_ASSIGNED TASK_
Gather all lines with "turned" from the records.

Records from a dataset
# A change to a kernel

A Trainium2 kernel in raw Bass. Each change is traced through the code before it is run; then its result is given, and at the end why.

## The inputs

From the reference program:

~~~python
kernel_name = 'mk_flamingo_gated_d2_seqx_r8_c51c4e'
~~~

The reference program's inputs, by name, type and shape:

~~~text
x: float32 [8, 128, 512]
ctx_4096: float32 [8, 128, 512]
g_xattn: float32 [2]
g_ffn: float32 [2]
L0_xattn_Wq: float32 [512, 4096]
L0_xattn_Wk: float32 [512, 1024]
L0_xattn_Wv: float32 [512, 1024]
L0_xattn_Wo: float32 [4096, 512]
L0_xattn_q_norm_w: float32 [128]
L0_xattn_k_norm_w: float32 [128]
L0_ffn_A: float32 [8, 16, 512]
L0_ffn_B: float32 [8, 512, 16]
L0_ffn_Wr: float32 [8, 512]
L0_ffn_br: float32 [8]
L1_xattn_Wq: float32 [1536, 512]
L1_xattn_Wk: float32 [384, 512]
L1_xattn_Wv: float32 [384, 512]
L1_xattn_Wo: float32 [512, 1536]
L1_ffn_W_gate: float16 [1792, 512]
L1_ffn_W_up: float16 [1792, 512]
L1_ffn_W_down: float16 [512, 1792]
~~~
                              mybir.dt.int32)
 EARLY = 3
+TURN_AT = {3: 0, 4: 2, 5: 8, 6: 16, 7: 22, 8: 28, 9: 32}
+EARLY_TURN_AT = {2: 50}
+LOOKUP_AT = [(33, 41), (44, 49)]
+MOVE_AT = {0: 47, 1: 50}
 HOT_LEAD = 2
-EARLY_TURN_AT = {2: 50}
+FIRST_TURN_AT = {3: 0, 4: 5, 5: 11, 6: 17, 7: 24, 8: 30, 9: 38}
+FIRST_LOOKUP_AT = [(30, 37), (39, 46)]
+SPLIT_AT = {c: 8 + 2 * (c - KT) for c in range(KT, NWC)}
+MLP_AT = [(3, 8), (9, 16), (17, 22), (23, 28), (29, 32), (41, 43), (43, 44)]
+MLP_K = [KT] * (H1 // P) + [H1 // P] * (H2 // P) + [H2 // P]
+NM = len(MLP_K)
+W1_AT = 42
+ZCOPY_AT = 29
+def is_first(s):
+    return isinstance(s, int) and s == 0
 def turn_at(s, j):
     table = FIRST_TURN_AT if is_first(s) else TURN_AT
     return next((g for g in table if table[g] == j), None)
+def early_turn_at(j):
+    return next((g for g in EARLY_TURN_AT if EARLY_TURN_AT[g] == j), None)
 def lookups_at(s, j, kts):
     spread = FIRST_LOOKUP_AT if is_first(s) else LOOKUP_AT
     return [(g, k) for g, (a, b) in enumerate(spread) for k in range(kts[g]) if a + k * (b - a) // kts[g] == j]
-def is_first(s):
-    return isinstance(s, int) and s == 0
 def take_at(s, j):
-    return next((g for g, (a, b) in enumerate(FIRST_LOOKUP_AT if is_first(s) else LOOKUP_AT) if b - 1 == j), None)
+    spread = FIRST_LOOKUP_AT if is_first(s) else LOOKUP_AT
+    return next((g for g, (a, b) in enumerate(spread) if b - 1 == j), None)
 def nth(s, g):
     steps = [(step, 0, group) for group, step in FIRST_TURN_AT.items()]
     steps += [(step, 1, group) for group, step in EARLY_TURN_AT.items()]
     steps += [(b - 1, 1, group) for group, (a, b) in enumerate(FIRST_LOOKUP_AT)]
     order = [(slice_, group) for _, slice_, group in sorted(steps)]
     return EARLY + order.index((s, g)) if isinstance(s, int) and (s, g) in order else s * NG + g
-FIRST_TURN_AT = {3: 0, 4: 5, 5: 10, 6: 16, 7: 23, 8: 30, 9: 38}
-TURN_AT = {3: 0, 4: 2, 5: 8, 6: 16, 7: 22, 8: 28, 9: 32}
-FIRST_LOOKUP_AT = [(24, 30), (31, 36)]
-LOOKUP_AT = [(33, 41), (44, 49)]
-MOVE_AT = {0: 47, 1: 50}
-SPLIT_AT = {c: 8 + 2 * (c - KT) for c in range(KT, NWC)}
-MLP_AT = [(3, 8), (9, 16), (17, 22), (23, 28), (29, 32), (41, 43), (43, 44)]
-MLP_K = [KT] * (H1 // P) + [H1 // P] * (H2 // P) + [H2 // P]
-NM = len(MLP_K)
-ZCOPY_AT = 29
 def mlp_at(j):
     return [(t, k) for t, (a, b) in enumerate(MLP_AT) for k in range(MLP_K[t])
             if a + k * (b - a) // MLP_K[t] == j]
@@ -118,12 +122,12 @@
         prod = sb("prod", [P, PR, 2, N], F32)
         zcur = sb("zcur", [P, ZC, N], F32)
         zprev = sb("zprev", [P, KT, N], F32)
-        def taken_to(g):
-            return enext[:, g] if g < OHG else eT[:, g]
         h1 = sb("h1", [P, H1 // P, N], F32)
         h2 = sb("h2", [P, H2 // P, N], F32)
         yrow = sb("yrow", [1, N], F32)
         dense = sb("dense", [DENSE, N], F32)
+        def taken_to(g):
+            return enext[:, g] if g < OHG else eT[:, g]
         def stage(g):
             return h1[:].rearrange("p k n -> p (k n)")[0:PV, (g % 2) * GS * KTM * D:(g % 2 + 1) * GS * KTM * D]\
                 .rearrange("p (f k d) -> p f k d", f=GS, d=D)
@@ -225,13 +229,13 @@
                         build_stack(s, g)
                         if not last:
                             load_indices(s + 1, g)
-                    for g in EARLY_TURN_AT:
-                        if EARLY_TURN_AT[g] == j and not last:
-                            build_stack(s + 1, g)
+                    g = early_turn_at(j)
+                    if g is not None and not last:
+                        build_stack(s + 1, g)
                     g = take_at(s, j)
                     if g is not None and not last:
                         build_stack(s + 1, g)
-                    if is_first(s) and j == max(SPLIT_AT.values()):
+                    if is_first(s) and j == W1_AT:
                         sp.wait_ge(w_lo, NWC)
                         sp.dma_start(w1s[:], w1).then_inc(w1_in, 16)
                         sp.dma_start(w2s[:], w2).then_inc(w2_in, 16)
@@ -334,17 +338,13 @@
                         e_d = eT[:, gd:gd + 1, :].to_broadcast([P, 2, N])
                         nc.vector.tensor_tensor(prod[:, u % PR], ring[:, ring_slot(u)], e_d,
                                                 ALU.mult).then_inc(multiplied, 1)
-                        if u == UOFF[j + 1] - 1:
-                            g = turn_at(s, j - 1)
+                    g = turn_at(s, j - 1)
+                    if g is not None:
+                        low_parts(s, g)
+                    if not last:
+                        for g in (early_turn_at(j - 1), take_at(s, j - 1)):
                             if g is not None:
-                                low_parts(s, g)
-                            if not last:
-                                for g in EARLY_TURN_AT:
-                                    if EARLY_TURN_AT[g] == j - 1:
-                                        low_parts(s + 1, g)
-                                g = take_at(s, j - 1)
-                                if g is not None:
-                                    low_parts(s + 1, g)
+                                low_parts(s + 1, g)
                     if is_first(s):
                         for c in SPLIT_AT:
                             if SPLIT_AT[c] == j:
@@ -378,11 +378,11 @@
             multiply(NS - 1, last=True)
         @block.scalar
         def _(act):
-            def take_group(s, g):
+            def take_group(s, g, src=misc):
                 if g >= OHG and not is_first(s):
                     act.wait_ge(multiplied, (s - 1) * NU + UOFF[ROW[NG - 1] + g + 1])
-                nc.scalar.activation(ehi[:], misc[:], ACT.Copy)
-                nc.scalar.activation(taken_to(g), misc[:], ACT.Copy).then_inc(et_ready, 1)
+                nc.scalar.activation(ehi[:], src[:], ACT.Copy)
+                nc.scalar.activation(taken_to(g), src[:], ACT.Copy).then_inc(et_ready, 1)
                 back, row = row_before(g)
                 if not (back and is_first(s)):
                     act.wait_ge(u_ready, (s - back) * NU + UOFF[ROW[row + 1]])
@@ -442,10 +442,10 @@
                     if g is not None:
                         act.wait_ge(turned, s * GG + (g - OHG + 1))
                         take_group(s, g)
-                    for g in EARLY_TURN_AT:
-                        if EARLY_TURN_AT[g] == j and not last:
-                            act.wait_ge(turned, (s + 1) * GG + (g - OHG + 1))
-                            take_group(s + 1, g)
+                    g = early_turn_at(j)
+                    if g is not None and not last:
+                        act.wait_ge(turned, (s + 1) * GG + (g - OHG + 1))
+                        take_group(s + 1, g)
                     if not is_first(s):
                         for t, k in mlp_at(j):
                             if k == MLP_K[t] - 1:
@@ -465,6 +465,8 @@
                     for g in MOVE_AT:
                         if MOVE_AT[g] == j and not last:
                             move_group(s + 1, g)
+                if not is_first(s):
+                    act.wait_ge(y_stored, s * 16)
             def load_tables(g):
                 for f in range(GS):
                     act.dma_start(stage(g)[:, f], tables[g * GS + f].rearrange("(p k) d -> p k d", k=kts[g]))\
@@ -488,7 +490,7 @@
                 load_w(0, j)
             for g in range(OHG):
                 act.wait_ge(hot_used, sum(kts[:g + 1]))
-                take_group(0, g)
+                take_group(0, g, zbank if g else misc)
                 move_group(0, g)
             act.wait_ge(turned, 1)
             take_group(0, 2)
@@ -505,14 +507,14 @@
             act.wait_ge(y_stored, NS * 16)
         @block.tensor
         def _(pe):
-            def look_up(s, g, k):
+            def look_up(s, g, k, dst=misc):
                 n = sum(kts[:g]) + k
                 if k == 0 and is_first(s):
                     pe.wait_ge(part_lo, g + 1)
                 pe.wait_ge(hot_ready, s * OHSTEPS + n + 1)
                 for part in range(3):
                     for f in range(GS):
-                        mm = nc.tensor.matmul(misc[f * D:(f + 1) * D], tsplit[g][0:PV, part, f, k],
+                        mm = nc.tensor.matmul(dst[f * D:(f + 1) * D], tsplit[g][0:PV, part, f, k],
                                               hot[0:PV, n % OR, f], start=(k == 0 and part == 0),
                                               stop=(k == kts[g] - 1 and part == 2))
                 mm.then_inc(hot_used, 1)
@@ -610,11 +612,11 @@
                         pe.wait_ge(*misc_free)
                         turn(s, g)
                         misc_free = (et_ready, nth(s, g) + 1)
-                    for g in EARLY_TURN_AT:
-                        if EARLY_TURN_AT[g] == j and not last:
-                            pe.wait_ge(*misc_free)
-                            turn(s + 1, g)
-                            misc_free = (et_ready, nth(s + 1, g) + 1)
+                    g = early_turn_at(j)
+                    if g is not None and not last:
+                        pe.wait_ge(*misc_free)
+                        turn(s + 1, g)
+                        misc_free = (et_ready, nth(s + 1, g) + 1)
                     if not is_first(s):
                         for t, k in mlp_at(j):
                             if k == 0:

_YOUR RESPONSE_
                         act.wait_ge(turned, s * GG + (g - OHG + 1))
-                            act.wait_ge(turned, (s + 1) * GG + (g - OHG + 1))
+                        act.wait_ge(turned, (s + 1) * GG + (g - OHG + 1))
             act.wait_ge(turned, 1)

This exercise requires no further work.